Many SQL functions and Column methods are overloaded to take either a keyword, a string or a Column instance as argument. For such cases, Geni implements Column coercion where
- Column instances are left as they are,
- strings and keywords are interpreted as column names and;
- other values are interpreted as a literal Column.
Because of this, basic arithmetic operations do not require lit
wrapping:
; The following two expressions are equivalent
(g/- (g// (g/sin Math/PI) (g/cos Math/PI)) (g/tan Math/PI))
(g/- (g// (g/sin (g/lit Math/PI)) (g/cos (g/lit Math/PI))) (g/tan (g/lit Math/PI)))

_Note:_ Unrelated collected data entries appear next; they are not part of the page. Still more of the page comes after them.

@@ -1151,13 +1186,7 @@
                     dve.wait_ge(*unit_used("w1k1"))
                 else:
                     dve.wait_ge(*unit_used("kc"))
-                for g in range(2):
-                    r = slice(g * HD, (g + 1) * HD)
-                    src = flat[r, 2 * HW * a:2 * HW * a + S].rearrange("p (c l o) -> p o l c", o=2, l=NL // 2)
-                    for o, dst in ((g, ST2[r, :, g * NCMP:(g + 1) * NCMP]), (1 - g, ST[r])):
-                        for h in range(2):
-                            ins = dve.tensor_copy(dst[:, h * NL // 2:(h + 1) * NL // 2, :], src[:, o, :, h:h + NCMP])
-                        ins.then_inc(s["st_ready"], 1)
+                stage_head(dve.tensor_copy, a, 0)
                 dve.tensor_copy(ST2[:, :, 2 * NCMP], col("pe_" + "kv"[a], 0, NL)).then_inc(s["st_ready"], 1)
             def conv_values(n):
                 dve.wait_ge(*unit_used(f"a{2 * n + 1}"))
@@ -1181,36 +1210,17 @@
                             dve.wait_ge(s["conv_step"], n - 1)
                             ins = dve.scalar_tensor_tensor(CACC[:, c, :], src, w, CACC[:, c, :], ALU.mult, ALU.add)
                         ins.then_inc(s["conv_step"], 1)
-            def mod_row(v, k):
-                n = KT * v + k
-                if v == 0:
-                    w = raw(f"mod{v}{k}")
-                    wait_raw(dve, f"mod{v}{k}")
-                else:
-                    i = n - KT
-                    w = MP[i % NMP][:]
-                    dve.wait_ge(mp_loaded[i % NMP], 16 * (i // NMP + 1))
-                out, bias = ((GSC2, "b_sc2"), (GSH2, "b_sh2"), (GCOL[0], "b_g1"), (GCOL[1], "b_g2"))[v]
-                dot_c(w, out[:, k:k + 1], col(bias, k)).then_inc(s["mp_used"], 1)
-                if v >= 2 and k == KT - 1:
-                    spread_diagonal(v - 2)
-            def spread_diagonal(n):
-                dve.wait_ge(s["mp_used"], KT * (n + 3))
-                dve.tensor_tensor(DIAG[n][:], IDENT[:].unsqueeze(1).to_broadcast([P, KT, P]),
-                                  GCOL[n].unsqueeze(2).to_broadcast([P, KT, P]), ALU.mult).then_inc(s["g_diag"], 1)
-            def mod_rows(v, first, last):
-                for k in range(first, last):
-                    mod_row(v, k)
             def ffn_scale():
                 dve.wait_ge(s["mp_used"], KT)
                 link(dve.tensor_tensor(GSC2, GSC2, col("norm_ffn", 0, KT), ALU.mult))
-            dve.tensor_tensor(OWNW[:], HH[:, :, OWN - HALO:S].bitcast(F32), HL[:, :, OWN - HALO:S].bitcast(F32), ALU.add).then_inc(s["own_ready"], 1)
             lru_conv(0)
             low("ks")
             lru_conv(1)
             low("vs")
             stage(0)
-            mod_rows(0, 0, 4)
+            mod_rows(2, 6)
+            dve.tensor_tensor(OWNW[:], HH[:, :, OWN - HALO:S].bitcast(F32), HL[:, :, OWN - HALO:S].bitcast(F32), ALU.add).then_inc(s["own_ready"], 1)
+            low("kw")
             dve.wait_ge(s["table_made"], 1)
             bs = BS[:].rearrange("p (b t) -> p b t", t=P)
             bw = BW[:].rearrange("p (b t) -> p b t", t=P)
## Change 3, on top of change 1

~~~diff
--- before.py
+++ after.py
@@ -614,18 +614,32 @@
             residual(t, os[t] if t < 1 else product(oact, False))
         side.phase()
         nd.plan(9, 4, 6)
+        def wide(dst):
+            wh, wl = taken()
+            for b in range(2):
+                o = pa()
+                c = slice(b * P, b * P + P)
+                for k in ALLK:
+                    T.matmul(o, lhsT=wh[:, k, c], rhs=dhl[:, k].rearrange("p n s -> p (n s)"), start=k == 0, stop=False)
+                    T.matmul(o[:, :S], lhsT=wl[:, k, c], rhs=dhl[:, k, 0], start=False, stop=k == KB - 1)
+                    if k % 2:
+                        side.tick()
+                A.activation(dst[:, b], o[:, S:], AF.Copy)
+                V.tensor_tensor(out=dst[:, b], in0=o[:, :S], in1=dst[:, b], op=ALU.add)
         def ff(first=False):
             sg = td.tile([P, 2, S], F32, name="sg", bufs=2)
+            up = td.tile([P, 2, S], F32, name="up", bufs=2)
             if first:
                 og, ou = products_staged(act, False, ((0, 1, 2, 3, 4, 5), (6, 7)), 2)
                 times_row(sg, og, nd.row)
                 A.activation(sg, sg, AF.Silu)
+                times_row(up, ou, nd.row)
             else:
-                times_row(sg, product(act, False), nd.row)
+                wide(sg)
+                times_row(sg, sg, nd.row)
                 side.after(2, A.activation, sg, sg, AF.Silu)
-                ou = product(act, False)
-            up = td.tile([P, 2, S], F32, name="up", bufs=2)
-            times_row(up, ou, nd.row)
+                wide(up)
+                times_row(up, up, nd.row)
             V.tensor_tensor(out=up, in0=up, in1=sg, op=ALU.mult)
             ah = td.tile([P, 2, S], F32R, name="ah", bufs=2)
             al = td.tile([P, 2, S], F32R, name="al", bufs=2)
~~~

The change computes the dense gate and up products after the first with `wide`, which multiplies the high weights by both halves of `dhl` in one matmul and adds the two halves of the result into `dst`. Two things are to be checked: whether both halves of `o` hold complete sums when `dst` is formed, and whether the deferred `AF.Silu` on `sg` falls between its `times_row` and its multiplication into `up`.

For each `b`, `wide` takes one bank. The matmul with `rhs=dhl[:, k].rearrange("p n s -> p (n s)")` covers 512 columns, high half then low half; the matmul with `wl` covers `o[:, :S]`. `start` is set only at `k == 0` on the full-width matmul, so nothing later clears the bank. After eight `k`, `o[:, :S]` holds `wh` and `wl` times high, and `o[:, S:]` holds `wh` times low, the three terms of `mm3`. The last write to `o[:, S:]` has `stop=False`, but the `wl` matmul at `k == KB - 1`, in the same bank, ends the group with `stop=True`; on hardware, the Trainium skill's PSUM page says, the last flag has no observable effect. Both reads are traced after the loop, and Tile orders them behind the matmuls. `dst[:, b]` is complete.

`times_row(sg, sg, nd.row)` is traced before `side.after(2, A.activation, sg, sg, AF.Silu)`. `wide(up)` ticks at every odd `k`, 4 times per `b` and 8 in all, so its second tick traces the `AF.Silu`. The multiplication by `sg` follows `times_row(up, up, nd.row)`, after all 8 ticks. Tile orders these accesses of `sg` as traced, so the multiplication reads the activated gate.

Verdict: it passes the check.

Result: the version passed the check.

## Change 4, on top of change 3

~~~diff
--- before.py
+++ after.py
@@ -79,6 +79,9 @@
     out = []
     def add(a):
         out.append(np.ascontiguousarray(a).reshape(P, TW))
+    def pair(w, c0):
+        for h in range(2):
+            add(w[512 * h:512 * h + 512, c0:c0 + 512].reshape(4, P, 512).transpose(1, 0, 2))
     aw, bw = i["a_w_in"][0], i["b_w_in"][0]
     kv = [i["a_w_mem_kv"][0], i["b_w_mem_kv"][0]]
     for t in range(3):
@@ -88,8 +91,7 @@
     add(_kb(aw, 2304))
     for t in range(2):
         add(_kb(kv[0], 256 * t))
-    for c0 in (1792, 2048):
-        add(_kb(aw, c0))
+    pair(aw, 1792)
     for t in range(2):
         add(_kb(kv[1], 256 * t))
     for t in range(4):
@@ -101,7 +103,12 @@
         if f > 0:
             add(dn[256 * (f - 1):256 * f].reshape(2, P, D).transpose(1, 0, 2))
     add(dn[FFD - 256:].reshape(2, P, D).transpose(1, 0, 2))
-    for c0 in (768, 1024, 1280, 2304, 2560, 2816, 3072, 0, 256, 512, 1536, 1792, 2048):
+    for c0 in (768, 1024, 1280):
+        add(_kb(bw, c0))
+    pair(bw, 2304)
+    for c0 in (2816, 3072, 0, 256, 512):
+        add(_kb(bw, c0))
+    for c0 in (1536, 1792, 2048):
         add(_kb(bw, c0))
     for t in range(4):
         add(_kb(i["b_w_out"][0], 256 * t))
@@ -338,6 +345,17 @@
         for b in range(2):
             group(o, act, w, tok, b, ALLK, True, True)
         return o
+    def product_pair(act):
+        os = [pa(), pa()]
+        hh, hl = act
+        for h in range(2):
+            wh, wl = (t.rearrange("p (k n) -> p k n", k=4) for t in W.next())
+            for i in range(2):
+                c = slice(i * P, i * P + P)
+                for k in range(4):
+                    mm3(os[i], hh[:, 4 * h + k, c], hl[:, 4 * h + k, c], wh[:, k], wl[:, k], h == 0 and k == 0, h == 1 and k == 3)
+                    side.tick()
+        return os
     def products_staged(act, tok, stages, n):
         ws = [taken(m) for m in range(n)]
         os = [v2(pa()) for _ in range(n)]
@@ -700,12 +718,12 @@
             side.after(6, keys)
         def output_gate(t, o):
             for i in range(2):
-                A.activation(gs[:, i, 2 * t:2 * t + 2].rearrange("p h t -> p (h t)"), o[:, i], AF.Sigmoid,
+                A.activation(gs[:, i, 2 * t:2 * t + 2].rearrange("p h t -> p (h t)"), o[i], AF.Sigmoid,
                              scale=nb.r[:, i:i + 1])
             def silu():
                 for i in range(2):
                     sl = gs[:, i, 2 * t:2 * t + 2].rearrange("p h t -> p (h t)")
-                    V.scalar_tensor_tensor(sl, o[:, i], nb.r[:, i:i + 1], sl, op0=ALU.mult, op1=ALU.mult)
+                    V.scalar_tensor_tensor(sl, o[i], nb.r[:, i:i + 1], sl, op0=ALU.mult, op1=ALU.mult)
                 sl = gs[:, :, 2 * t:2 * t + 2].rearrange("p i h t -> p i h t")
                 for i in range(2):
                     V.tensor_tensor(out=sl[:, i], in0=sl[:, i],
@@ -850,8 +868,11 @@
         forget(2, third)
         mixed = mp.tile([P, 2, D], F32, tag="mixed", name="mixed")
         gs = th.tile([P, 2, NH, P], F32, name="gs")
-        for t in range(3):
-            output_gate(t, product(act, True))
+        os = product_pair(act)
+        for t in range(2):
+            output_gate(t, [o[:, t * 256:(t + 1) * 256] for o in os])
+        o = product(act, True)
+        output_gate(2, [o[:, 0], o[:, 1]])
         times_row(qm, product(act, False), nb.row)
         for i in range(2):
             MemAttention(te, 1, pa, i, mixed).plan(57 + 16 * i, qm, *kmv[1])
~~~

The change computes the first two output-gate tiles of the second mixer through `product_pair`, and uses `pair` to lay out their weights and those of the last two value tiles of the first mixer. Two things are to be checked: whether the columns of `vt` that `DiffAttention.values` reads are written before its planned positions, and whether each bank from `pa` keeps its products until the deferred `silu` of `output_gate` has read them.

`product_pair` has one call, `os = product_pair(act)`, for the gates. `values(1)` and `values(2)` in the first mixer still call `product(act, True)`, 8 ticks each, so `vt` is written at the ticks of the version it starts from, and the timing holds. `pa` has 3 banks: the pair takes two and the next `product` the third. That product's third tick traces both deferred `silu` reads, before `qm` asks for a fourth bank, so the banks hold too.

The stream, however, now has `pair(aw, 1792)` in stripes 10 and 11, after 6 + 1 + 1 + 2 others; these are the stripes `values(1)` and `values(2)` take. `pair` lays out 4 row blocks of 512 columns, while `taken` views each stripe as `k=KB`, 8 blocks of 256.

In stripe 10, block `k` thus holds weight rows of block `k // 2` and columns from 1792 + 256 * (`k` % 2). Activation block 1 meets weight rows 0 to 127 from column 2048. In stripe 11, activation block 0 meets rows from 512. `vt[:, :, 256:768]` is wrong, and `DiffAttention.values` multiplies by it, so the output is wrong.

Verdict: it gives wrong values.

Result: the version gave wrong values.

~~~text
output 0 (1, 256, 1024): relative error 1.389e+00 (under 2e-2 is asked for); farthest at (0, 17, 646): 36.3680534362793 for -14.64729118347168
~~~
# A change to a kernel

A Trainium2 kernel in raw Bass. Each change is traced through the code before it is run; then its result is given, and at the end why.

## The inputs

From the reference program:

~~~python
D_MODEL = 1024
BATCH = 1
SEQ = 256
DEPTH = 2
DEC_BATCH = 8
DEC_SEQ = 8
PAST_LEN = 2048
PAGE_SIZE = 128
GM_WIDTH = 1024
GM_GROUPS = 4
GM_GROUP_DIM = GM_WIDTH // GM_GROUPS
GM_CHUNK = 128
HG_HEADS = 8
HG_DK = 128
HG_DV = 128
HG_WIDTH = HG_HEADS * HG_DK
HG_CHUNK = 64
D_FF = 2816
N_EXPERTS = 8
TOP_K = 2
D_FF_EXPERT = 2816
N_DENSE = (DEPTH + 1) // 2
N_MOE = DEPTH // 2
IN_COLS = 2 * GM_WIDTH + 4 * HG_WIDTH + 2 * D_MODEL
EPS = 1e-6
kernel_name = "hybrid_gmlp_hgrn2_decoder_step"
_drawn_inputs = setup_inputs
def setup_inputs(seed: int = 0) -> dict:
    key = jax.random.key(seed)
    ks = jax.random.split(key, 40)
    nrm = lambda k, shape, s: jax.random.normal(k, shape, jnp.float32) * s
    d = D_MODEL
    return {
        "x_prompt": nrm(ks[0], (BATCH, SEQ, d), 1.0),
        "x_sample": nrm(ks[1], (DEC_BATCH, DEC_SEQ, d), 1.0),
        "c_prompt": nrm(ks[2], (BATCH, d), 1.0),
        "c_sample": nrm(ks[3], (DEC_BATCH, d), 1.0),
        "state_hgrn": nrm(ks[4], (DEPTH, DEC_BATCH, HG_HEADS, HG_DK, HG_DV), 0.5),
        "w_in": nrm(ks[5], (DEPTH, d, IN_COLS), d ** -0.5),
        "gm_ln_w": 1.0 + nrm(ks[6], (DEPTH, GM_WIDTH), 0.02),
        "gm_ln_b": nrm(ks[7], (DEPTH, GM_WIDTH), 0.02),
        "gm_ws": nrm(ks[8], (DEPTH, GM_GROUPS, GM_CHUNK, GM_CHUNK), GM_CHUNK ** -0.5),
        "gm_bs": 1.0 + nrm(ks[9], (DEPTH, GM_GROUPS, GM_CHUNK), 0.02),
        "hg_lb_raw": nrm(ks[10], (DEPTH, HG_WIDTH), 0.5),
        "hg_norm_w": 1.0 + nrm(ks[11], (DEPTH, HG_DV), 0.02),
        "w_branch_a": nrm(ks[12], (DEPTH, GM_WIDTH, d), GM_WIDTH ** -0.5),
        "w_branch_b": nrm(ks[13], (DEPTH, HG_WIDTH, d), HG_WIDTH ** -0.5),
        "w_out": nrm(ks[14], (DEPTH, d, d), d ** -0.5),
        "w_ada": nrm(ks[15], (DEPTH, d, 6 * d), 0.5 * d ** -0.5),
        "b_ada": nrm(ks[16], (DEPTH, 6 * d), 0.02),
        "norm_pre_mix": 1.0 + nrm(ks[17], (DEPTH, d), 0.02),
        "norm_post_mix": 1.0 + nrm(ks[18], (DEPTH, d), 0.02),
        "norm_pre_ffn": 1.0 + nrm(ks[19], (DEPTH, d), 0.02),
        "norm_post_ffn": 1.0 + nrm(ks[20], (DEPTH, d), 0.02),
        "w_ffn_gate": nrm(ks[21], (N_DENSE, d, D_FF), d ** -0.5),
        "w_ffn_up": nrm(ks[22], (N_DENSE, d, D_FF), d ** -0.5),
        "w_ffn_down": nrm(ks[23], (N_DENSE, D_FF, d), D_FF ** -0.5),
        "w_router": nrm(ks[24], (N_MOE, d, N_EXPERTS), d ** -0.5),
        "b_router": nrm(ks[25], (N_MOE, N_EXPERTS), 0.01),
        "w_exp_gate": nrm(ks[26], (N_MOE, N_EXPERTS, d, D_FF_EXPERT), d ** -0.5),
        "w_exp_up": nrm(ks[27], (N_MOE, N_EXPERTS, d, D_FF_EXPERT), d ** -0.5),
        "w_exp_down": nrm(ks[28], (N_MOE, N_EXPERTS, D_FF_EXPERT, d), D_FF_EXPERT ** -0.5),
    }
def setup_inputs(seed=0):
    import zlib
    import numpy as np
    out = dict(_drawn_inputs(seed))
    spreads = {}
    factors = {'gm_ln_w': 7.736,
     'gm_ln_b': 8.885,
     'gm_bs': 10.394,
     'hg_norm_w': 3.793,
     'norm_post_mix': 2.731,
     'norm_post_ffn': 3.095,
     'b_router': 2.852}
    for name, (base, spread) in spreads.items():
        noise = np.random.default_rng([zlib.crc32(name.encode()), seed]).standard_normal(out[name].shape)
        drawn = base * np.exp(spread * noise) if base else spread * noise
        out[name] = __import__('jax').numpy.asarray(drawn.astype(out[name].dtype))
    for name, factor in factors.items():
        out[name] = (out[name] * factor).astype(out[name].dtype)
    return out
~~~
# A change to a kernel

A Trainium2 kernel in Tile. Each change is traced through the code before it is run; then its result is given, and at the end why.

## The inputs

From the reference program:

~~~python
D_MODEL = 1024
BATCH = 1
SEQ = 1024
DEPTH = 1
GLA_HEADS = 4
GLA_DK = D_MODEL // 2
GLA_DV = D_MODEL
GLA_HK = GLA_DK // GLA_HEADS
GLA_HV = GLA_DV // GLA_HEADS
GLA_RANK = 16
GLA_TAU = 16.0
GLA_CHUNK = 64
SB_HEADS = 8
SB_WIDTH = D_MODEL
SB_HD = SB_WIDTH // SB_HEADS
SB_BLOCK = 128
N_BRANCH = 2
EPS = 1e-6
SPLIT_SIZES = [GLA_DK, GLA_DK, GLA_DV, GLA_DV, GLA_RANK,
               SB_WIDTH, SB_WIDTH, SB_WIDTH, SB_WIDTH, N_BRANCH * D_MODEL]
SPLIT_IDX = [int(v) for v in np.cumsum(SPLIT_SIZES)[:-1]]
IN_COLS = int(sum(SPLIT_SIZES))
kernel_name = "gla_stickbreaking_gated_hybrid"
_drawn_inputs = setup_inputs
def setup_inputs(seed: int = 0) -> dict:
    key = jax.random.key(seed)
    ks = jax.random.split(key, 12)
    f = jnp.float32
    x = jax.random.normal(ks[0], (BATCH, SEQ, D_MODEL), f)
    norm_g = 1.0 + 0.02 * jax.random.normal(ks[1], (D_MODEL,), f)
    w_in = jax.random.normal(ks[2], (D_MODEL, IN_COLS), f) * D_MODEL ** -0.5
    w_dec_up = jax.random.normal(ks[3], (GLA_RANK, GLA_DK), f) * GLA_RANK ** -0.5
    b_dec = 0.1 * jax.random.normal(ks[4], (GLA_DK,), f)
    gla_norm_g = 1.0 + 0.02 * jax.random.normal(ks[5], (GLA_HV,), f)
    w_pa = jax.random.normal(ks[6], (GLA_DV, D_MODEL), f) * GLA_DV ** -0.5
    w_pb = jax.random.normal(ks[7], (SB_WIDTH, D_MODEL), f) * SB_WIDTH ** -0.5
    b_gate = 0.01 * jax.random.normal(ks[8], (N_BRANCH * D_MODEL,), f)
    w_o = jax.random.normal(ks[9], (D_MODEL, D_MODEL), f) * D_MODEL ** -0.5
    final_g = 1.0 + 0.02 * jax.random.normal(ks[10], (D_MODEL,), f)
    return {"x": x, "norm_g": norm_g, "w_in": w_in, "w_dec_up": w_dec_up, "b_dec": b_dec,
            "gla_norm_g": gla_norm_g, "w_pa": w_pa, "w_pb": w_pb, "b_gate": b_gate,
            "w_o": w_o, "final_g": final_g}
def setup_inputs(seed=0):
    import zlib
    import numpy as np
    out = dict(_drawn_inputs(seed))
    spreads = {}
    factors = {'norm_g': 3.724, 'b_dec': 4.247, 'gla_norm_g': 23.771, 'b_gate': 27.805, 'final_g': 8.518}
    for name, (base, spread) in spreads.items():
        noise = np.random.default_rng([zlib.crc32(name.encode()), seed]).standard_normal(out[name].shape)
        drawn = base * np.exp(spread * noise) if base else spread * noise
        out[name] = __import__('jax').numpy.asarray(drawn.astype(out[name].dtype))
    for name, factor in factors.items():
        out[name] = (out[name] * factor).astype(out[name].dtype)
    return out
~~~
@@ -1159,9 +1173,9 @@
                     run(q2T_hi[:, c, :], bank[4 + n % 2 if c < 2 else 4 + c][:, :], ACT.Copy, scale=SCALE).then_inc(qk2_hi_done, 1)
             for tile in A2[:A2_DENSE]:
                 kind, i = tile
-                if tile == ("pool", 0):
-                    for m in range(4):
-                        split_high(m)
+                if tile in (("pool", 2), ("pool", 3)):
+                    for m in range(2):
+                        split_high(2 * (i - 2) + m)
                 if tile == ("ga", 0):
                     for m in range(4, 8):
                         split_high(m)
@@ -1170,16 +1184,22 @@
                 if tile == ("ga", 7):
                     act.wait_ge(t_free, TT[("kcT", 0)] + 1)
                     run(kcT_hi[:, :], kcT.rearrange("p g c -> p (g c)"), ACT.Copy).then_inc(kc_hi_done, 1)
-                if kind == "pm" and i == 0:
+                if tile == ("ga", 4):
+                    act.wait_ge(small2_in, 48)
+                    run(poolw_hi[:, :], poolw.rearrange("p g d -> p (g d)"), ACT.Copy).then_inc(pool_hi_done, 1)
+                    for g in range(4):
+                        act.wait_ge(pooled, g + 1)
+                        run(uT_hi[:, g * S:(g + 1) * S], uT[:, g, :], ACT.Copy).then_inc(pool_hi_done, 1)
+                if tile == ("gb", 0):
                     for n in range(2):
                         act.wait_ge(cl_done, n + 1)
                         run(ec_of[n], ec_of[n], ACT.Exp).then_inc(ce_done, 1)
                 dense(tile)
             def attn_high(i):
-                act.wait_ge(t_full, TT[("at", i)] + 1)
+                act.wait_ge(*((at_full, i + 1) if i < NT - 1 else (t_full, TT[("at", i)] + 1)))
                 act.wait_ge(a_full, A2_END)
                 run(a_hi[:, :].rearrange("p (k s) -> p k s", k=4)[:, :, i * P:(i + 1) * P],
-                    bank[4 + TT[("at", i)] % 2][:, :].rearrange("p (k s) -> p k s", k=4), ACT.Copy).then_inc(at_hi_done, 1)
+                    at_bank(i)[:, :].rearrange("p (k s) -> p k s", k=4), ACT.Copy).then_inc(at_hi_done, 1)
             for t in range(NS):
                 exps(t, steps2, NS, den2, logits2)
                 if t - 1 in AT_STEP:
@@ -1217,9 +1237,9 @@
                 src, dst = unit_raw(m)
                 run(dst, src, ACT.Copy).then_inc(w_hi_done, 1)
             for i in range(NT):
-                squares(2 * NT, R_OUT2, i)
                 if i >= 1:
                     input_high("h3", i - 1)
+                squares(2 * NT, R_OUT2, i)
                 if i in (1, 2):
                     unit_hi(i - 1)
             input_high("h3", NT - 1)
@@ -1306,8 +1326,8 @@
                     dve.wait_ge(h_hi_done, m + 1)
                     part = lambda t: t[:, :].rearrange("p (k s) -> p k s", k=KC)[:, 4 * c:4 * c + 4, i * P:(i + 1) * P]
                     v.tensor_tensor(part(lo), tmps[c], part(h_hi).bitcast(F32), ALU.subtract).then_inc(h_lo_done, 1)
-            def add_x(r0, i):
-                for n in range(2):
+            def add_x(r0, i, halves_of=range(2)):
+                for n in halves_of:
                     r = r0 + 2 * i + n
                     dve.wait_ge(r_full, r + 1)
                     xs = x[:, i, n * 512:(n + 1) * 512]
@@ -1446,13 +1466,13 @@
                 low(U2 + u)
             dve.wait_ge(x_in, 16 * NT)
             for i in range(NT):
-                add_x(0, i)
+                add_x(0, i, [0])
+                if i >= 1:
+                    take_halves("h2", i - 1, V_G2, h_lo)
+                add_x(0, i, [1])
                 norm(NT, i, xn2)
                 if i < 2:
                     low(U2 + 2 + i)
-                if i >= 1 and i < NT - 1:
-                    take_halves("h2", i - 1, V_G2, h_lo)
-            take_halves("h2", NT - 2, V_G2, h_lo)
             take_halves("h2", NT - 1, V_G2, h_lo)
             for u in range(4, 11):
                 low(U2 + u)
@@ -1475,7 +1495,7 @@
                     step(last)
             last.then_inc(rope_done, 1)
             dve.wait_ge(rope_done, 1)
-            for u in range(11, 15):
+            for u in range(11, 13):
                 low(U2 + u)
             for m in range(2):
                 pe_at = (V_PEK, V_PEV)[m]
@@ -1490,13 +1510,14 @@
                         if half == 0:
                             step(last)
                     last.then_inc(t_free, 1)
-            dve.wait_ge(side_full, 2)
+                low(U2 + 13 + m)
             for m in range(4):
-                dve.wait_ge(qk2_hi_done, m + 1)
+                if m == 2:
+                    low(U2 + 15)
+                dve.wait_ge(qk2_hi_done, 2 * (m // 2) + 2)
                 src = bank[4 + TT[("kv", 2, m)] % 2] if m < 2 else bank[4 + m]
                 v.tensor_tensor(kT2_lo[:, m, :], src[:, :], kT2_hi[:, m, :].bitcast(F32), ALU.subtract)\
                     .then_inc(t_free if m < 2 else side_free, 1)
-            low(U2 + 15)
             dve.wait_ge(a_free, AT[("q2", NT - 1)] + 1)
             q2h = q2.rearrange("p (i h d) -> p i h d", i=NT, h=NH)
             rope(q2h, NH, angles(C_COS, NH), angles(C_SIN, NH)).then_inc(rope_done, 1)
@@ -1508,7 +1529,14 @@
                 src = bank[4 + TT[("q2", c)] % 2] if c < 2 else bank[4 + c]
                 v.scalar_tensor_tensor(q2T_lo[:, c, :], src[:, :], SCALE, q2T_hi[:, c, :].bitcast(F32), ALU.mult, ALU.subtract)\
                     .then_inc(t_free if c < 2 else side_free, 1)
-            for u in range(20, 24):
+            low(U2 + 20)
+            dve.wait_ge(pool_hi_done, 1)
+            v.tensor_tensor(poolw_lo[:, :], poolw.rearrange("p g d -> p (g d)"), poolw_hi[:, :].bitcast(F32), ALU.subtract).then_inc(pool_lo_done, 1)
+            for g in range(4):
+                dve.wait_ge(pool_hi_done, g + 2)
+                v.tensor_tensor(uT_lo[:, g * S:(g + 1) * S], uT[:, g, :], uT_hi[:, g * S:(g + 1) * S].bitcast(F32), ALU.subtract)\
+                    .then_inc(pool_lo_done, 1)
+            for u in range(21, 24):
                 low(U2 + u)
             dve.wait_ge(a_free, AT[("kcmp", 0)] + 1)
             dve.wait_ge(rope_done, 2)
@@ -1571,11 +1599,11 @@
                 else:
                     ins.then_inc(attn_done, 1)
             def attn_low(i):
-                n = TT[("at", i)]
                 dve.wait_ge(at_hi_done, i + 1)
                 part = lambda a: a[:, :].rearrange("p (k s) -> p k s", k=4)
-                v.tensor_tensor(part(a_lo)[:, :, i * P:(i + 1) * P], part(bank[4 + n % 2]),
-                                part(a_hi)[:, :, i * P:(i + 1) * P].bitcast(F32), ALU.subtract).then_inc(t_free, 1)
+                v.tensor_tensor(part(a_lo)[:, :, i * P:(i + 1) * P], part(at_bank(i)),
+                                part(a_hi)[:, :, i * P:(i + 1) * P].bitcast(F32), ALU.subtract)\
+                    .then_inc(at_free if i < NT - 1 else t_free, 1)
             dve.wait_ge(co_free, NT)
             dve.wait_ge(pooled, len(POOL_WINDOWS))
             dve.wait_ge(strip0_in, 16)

However, string literals do require lit
wrapping:
; The following fails, because "Nelson" is interpreted as a Column
(-> dataframe (g/filter (g/=== "SellerG" "Nelson")))
; The following works, as it checks the column "SellerG" against "Nelson" as a literal
(-> dataframe (g/filter (g/=== "SellerG" (g/lit "Nelson"))))
It may be useful to think of a Spark Dataset as a seq of maps, so that keywords can be idiomatically used to refer to columns (i.e. keys). For that reason, the predicate column above may be more idiomatically written as:
(g/=== :SellerG (g/lit "Nelson"))
Geni implements Column-array coercion to variadic SQL functions and Column methods, such as select
and group-by
. The coercion rules are as follos:
- maps have their values flattened, coerced into Columns and aliased as the keys and;
- other collections have their values flattened and coerced into Columns.
- otherwise the argument is directly coerced into Column.
A function like select
can take all of these different types in a single invocation:
(-> dataframe
(g/select :SellerG
"Address"
(g/col "Postcode")
{:log-price (g/log :Price) :rooms :Rooms}
[:Date :Method]
#{:Lattitude :Longtitude})
g/columns)
=> (:SellerG :Address :Postcode :log-price :rooms :Date :Method :Lattitude :Longtitude)
All calls to filter
and remove
are implicitly casted to booleans. This means that the Columns can be left as, say, integers:
(-> dataframe
(g/remove (g/mod :Rooms 2))
(g/select :Rooms)
g/distinct
(g/collect-col :Rooms))
=> (4 6 2 10 8)